Le caméléon se déplaçait de plus en plus lentement, jusqu'à ce qu'on ne le vît à peine bouger. Lorsque le soleil se leva, il était ébloui et il ferma les paupières à tel point qu’on ne voyait de son œil qu’une tête d’épingle. Il était si fatigué que, pendant de longues périodes, il semblait dormir sur ses pattes, se tenant parfois debout, une jambe en l'air. Seule la petite tache blanche de son œil que l'on apercevait indiquait qu'il était encore éveillé.
Toute la journée, il voyagea ainsi lentement et la nuit était de nouveau tombée avant qu'il n'atteigne le village d'où il avait été envoyé. En entrant dans la première hutte, il raconta son histoire aux occupants, mais ils se moquèrent de lui.
L'un d'eux lui dit : « Va-t’en, caméléon. Ne viens pas nous voir avec tes mensonges. Le lézard est revenu ce matin et il avait la réponse à notre question. Va raconter ton histoire stupide aux gens du prochain village, ils seront peut-être assez bêtes pour te croire, mais tu ferais mieux de partir vite, car demain ils ne seront plus là. A l'aube, nous allons les combattre et prouver que nous sommes meilleurs qu'eux ».
Lentement, le caméléon quitta la hutte et se dirigea vers le village suivant. En entrant dans la hutte du chef, il le trouva occupé à aiguiser sa lance. Le chef n'était pas plus enclin à le croire que les autres.

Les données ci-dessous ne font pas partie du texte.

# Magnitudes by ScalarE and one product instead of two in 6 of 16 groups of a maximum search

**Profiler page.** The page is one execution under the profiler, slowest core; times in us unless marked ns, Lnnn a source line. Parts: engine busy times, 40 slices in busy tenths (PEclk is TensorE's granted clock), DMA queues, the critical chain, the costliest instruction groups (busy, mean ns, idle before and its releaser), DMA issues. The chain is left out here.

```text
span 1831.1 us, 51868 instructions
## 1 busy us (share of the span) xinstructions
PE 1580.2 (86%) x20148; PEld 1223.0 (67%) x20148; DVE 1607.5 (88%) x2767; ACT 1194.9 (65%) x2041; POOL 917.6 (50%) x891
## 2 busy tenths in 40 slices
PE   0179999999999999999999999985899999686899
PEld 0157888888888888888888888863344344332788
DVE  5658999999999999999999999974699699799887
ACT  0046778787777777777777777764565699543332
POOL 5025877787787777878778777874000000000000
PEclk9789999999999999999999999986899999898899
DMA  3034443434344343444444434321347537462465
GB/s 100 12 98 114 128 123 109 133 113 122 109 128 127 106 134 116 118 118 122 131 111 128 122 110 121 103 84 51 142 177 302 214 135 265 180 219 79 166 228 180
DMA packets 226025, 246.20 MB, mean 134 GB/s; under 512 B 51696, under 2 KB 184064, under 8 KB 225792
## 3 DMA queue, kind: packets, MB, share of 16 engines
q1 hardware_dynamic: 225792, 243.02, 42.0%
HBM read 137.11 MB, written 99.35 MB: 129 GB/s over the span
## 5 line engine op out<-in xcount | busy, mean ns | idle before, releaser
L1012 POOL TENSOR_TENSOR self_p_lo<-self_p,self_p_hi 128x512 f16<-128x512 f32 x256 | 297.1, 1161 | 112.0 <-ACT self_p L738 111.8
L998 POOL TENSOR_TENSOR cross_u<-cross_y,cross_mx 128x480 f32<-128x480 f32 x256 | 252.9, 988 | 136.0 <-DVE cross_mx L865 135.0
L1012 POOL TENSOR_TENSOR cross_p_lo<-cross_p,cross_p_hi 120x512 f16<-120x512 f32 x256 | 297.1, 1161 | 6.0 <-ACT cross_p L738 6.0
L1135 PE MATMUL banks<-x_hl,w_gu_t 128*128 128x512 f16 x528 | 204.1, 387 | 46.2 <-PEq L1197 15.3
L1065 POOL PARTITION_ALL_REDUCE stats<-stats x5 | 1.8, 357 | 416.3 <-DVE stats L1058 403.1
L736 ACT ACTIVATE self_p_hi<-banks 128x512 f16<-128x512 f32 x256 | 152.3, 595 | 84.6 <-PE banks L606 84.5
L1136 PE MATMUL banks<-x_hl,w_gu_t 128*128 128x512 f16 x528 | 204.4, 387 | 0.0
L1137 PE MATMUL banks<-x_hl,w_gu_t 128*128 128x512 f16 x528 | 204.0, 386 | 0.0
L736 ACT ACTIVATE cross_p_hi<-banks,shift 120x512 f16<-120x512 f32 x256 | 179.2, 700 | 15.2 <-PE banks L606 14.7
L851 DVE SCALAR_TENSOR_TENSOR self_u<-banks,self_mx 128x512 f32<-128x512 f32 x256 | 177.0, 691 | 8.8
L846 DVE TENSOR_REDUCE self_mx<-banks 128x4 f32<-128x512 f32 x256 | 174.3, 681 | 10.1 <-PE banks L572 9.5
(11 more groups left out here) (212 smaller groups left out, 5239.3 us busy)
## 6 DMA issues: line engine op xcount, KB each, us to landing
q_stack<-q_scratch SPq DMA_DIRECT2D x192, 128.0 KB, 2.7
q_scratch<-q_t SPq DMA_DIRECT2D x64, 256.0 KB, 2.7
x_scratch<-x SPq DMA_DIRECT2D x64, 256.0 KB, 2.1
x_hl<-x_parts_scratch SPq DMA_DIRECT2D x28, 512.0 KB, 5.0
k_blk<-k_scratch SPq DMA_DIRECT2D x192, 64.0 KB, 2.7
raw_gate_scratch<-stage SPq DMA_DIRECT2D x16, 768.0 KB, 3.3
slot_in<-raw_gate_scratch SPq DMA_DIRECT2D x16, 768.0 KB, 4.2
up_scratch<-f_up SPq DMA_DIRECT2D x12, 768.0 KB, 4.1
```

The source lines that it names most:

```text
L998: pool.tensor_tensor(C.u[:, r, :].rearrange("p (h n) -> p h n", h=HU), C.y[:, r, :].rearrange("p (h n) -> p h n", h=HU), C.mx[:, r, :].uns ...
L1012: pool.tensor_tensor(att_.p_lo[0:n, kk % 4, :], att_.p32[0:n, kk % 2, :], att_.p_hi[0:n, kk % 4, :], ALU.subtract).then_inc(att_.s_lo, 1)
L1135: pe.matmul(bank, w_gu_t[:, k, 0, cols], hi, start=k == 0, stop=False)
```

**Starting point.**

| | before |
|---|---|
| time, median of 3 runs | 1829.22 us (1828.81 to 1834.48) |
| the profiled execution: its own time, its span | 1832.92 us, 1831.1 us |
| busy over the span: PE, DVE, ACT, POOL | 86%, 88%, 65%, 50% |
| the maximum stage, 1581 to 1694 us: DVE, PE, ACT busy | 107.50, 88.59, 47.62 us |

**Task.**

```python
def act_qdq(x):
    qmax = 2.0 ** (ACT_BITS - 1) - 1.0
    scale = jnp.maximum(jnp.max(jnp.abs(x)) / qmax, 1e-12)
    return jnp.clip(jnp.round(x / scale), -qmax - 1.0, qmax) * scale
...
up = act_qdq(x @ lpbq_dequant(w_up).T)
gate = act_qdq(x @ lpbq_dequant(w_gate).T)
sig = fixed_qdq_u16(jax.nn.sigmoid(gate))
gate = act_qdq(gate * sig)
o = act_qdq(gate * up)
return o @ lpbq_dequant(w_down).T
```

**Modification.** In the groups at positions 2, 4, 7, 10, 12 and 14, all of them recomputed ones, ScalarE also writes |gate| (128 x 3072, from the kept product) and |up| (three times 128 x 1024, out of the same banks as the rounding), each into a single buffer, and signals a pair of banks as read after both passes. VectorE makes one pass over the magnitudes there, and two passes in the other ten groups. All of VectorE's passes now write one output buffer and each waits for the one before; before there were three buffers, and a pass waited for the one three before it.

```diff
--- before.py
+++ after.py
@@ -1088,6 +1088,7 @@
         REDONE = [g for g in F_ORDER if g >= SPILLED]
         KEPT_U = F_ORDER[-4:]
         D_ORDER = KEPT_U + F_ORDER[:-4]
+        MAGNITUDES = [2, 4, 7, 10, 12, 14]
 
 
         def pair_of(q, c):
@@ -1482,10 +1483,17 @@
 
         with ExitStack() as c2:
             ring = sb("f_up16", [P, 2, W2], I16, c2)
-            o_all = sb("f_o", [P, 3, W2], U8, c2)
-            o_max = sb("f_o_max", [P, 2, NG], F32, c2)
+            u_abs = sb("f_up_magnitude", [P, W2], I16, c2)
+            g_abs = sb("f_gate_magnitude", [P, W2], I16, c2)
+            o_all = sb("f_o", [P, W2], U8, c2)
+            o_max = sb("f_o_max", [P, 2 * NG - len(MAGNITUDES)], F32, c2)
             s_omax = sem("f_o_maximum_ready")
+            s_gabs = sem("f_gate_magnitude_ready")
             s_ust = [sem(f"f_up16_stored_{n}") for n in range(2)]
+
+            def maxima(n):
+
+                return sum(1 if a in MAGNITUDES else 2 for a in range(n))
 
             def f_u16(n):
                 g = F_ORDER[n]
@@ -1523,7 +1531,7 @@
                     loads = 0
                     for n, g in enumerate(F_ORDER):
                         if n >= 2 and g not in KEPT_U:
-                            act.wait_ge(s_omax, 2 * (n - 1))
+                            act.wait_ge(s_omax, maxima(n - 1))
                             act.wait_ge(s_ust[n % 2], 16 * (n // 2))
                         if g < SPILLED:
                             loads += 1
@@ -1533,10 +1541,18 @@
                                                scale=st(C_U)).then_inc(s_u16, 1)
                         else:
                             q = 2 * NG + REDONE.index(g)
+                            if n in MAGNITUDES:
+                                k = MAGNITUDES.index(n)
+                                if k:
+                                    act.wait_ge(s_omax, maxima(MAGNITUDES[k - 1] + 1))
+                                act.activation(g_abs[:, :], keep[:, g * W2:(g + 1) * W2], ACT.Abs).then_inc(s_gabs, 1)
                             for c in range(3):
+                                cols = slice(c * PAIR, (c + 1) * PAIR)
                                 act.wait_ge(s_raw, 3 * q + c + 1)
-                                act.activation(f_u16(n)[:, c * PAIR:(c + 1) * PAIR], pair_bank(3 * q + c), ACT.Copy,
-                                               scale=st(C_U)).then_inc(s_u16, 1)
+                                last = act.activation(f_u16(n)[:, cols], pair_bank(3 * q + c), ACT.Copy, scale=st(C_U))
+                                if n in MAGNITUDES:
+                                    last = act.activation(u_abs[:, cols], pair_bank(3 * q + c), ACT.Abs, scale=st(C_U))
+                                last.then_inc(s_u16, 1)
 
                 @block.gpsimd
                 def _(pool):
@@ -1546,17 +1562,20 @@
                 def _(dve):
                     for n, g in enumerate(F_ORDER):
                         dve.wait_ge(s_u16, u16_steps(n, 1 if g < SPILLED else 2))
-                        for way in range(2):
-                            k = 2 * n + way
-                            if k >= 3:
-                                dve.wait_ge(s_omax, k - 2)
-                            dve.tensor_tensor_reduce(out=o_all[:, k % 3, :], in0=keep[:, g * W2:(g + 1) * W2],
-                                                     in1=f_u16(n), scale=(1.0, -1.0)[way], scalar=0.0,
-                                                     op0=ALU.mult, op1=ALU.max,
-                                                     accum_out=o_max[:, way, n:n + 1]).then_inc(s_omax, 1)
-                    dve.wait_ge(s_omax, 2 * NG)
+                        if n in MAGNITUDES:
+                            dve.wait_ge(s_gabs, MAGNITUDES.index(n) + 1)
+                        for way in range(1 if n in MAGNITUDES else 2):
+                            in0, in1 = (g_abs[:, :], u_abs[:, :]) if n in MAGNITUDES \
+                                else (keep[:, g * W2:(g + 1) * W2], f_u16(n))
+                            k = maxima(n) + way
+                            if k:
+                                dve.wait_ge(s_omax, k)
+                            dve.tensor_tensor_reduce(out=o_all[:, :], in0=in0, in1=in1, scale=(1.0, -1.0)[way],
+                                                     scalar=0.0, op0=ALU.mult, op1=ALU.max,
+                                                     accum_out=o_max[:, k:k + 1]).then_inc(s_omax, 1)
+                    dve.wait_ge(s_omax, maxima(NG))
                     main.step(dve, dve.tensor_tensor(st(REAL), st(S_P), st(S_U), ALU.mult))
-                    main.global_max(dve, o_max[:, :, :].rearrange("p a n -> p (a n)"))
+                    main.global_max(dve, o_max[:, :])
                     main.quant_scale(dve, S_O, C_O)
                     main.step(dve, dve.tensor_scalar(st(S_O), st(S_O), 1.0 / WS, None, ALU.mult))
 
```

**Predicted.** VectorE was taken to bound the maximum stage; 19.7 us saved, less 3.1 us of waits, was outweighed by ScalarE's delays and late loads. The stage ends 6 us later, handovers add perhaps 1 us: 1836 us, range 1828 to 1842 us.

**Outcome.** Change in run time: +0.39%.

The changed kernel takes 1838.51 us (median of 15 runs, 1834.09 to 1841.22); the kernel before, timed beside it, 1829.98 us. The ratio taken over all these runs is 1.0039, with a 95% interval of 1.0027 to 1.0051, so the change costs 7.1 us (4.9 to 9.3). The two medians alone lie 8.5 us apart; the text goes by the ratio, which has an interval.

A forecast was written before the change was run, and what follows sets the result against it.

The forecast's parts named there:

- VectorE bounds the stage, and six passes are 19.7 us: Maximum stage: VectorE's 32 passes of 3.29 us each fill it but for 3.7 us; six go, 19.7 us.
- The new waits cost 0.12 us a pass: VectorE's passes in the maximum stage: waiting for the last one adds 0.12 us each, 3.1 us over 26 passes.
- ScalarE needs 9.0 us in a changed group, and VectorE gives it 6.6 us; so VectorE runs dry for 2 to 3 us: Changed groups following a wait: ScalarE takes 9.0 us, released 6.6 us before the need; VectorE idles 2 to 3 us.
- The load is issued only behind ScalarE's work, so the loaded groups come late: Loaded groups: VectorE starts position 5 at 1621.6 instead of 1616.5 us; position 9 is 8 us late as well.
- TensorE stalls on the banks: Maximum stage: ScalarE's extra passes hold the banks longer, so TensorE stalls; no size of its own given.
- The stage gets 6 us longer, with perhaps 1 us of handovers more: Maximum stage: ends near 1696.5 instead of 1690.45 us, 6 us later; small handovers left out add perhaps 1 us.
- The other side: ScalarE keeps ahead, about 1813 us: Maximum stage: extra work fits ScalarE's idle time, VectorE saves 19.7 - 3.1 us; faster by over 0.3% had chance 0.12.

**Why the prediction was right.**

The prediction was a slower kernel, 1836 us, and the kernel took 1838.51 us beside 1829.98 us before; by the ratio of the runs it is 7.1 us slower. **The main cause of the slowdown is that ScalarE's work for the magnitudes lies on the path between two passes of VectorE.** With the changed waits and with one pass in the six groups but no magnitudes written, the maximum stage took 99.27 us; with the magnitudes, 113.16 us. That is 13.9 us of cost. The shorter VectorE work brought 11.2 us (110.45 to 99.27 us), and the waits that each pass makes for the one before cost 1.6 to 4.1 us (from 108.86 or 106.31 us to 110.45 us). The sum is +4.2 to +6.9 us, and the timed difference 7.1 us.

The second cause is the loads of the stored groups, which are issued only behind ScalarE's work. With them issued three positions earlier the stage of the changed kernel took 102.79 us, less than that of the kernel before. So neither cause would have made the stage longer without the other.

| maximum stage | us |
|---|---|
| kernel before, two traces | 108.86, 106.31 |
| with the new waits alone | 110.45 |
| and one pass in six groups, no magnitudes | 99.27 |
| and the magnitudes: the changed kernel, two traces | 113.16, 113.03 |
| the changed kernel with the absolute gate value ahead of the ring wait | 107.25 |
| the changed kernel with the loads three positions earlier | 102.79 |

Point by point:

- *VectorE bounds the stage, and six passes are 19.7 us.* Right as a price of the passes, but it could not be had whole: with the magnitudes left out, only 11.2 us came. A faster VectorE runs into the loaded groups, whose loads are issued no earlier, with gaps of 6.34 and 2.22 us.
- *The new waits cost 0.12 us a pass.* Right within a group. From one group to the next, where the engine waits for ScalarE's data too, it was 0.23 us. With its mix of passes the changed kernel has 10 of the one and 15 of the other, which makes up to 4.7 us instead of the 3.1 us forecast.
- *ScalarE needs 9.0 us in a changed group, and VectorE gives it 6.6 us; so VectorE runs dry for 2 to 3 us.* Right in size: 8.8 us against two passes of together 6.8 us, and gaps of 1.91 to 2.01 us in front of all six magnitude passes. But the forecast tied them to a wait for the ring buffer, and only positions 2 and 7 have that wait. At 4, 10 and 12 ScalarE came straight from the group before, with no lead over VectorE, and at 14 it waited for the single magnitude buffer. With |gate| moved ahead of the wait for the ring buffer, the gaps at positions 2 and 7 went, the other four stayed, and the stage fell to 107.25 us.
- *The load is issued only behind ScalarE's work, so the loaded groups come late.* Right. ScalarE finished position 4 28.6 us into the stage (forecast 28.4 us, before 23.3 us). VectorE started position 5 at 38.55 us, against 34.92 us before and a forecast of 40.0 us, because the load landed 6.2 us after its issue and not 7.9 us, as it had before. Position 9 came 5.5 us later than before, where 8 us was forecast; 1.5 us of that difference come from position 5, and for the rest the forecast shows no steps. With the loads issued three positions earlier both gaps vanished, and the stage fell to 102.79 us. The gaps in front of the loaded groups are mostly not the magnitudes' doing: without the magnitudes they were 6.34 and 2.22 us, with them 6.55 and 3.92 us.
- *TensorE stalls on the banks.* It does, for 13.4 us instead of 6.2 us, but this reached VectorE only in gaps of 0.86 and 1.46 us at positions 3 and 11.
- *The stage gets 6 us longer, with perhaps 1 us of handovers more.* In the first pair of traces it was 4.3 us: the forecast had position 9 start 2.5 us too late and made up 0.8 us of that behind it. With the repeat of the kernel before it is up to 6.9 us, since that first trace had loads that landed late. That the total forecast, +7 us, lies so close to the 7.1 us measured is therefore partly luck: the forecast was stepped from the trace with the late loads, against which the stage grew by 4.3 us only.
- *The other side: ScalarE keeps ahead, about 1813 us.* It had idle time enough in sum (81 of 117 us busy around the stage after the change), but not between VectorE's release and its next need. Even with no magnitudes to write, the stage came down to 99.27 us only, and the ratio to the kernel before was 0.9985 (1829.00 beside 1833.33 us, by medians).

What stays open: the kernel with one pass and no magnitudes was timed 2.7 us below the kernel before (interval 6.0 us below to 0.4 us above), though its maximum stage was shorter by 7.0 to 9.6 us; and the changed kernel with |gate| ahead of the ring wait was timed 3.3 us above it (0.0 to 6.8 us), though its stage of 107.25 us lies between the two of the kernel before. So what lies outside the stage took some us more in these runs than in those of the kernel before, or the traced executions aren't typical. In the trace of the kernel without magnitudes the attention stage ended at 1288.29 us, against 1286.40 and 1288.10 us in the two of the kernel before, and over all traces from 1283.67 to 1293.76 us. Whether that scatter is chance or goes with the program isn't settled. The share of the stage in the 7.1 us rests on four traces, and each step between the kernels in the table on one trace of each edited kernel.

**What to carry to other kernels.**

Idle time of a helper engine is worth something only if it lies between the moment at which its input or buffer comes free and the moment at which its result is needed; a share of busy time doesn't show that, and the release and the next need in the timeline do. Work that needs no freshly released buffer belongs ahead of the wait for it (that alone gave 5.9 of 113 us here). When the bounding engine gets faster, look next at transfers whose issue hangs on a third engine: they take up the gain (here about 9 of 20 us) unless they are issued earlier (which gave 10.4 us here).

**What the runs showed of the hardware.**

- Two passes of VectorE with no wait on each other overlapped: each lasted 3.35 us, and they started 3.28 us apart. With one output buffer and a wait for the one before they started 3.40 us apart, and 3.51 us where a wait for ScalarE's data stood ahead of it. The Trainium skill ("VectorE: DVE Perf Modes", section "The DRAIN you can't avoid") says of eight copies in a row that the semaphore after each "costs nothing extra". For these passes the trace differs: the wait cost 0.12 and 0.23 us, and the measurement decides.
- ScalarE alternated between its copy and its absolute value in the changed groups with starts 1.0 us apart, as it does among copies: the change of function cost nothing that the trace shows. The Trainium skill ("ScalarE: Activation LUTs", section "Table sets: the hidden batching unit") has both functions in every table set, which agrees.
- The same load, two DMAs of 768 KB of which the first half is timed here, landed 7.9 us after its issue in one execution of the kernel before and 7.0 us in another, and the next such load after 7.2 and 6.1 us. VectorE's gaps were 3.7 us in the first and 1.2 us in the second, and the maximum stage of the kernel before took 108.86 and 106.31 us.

« Sauve-toi, Caméléon - dit-il en ricanant -. J'ai moi-même entendu les paroles du lézard ce matin. N'essaie pas de me tromper. Je crois que tu es envoyé par les hommes de l'autre village. Ils ont peur parce qu'ils savent que nous les vaincrons demain au combat ».
Malheureux, le caméléon quitta aussi ce village. Il se rendit au village suivant, puis au suivant, puis au suivant, mais le lézard l'avait toujours précédé.
Mais il n'a jamais abandonné. Aujourd'hui encore, on peut le voir, fatigué et lent, les yeux plissés contre le soleil, se frayer un chemin de village en village, dans l'espoir de trouver un endroit où le lézard n'est pas encore passé.